EXERCISE INSTRUCTIONS:
Only lines holding the word "race" are wanted. Copy them from the listing below.

INPUT RECORDS:
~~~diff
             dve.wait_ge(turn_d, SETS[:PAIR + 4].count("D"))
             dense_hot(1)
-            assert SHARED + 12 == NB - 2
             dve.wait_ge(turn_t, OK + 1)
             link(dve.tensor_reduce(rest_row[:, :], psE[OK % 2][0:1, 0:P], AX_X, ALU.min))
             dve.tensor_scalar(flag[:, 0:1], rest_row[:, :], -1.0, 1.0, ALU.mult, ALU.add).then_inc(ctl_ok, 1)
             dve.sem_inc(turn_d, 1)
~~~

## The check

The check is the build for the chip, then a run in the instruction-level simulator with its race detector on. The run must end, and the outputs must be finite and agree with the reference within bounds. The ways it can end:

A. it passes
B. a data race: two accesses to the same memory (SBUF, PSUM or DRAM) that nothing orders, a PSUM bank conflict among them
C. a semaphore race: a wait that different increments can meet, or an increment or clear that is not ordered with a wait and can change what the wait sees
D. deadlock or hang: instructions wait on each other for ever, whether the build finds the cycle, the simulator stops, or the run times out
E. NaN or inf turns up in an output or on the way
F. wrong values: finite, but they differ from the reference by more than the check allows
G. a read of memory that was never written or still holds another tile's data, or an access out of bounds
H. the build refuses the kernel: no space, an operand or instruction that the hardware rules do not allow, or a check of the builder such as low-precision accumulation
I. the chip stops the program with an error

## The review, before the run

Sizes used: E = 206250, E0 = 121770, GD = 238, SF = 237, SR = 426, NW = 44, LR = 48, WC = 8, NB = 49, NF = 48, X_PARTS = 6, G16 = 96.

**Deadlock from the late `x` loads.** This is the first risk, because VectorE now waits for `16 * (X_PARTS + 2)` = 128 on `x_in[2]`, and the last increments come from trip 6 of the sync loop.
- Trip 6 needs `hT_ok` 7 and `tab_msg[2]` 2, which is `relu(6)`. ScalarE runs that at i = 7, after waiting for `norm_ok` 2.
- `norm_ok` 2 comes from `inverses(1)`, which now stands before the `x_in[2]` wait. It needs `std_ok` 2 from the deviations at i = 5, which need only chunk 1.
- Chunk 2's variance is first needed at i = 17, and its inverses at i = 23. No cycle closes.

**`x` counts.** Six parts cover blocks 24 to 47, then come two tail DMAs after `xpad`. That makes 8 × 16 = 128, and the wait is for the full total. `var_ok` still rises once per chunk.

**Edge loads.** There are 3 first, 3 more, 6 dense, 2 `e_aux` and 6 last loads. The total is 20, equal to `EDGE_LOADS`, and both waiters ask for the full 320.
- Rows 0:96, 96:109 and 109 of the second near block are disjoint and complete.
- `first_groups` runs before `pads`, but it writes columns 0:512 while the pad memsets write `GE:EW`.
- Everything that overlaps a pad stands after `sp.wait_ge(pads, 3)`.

YOUR SOLUTION:
The check is the build for the chip, then a run in the instruction-level simulator with its race detector on. The run must end, and the outputs must be finite and agree with the reference within bounds. The ways it can end:
B. a data race: two accesses to the same memory (SBUF, PSUM or DRAM) that nothing orders, a PSUM bank conflict among them
C. a semaphore race: a wait that different increments can meet, or an increment or clear that is not ordered with a wait and can change what the wait sees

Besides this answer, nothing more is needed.